## About this exercise
Each record below should be given again exactly as it reads.

--- Dataset Enclosed Below ---

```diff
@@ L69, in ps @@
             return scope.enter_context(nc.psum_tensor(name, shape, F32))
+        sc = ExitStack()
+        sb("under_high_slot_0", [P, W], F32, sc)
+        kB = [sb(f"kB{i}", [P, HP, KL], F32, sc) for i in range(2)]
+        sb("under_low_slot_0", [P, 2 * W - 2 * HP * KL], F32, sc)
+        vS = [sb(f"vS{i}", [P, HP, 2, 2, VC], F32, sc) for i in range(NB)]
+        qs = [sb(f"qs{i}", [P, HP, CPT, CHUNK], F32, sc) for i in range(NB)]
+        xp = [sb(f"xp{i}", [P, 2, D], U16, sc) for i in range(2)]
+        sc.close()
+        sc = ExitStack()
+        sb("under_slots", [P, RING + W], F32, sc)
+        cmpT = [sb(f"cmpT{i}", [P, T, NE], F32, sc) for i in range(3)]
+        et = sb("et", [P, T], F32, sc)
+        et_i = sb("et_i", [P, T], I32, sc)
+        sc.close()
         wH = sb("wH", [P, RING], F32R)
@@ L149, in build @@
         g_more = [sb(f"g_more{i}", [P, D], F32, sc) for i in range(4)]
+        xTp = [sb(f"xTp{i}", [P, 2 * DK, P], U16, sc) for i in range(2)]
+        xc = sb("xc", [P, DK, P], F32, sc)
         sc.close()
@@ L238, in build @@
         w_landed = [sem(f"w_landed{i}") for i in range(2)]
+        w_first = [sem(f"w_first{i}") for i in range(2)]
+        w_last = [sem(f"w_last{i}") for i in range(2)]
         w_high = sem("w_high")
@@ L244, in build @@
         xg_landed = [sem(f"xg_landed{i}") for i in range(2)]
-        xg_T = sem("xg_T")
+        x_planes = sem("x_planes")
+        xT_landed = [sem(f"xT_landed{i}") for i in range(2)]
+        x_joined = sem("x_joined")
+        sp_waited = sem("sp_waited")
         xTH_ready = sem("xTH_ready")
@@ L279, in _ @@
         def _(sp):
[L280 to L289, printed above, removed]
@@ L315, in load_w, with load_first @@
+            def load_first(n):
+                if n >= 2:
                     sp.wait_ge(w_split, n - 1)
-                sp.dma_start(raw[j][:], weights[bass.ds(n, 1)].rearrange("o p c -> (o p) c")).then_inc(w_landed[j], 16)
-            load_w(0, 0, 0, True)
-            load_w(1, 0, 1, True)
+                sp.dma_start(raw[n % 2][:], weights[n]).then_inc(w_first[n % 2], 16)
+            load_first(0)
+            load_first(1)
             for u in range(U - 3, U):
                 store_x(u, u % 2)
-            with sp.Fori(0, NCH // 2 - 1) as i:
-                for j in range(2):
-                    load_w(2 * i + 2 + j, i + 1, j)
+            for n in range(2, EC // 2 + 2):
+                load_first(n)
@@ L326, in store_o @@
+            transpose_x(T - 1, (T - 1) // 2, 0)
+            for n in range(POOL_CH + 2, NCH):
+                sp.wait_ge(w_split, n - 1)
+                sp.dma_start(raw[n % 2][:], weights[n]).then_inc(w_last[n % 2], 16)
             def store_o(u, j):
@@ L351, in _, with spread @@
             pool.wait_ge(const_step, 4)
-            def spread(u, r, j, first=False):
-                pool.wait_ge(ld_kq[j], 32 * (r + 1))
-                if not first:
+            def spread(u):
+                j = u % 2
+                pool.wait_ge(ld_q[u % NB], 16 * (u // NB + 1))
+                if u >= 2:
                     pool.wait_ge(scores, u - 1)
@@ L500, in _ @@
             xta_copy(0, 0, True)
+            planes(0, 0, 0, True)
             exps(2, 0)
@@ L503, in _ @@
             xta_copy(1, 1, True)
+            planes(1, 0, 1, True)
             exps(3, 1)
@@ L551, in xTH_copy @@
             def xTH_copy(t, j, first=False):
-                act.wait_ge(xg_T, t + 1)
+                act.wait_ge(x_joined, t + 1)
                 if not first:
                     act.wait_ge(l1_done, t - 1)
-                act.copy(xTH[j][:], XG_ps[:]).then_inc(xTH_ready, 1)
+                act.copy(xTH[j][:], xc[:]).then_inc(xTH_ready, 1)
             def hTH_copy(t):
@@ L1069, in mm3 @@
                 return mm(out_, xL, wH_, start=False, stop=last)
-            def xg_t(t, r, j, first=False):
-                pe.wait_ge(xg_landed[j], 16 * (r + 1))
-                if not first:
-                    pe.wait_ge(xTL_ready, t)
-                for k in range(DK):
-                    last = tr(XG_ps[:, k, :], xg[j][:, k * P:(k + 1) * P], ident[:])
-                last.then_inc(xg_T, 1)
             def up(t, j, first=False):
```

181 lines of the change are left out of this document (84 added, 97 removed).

--- End of Enclosed Dataset ---

## Exercise response
```diff
@@ L69, in ps @@
             return scope.enter_context(nc.psum_tensor(name, shape, F32))
+        sc = ExitStack()
+        sb("under_high_slot_0", [P, W], F32, sc)
+        kB = [sb(f"kB{i}", [P, HP, KL], F32, sc) for i in range(2)]
+        sb("under_low_slot_0", [P, 2 * W - 2 * HP * KL], F32, sc)
+        vS = [sb(f"vS{i}", [P, HP, 2, 2, VC], F32, sc) for i in range(NB)]
+        qs = [sb(f"qs{i}", [P, HP, CPT, CHUNK], F32, sc) for i in range(NB)]
+        xp = [sb(f"xp{i}", [P, 2, D], U16, sc) for i in range(2)]
+        sc.close()
+        sc = ExitStack()
+        sb("under_slots", [P, RING + W], F32, sc)
+        cmpT = [sb(f"cmpT{i}", [P, T, NE], F32, sc) for i in range(3)]
+        et = sb("et", [P, T], F32, sc)
+        et_i = sb("et_i", [P, T], I32, sc)
+        sc.close()
         wH = sb("wH", [P, RING], F32R)
@@ L149, in build @@
         g_more = [sb(f"g_more{i}", [P, D], F32, sc) for i in range(4)]
+        xTp = [sb(f"xTp{i}", [P, 2 * DK, P], U16, sc) for i in range(2)]
+        xc = sb("xc", [P, DK, P], F32, sc)
         sc.close()
@@ L238, in build @@
         w_landed = [sem(f"w_landed{i}") for i in range(2)]
+        w_first = [sem(f"w_first{i}") for i in range(2)]
+        w_last = [sem(f"w_last{i}") for i in range(2)]
         w_high = sem("w_high")
@@ L244, in build @@
         xg_landed = [sem(f"xg_landed{i}") for i in range(2)]
-        xg_T = sem("xg_T")
+        x_planes = sem("x_planes")
+        xT_landed = [sem(f"xT_landed{i}") for i in range(2)]
+        x_joined = sem("x_joined")
+        sp_waited = sem("sp_waited")
         xTH_ready = sem("xTH_ready")
@@ L279, in _ @@
         def _(sp):
[L280 to L289, printed above, removed]
@@ L315, in load_w, with load_first @@
+            def load_first(n):
+                if n >= 2:
                     sp.wait_ge(w_split, n - 1)
-                sp.dma_start(raw[j][:], weights[bass.ds(n, 1)].rearrange("o p c -> (o p) c")).then_inc(w_landed[j], 16)
-            load_w(0, 0, 0, True)
-            load_w(1, 0, 1, True)
+                sp.dma_start(raw[n % 2][:], weights[n]).then_inc(w_first[n % 2], 16)
+            load_first(0)
+            load_first(1)
             for u in range(U - 3, U):
                 store_x(u, u % 2)
-            with sp.Fori(0, NCH // 2 - 1) as i:
-                for j in range(2):
-                    load_w(2 * i + 2 + j, i + 1, j)
+            for n in range(2, EC // 2 + 2):
+                load_first(n)
@@ L326, in store_o @@
+            transpose_x(T - 1, (T - 1) // 2, 0)
+            for n in range(POOL_CH + 2, NCH):
+                sp.wait_ge(w_split, n - 1)
+                sp.dma_start(raw[n % 2][:], weights[n]).then_inc(w_last[n % 2], 16)
             def store_o(u, j):
@@ L351, in _, with spread @@
             pool.wait_ge(const_step, 4)
-            def spread(u, r, j, first=False):
-                pool.wait_ge(ld_kq[j], 32 * (r + 1))
-                if not first:
+            def spread(u):
+                j = u % 2
+                pool.wait_ge(ld_q[u % NB], 16 * (u // NB + 1))
+                if u >= 2:
                     pool.wait_ge(scores, u - 1)
@@ L500, in _ @@
             xta_copy(0, 0, True)
+            planes(0, 0, 0, True)
             exps(2, 0)
@@ L503, in _ @@
             xta_copy(1, 1, True)
+            planes(1, 0, 1, True)
             exps(3, 1)
@@ L551, in xTH_copy @@
             def xTH_copy(t, j, first=False):
-                act.wait_ge(xg_T, t + 1)
+                act.wait_ge(x_joined, t + 1)
                 if not first:
                     act.wait_ge(l1_done, t - 1)
-                act.copy(xTH[j][:], XG_ps[:]).then_inc(xTH_ready, 1)
+                act.copy(xTH[j][:], xc[:]).then_inc(xTH_ready, 1)
             def hTH_copy(t):
@@ L1069, in mm3 @@
                 return mm(out_, xL, wH_, start=False, stop=last)
-            def xg_t(t, r, j, first=False):
-                pe.wait_ge(xg_landed[j], 16 * (r + 1))
-                if not first:
-                    pe.wait_ge(xTL_ready, t)
-                for k in range(DK):
-                    last = tr(XG_ps[:, k, :], xg[j][:, k * P:(k + 1) * P], ident[:])
-                last.then_inc(xg_T, 1)
             def up(t, j, first=False):
```

181 lines of the change are left out of this document (84 added, 97 removed).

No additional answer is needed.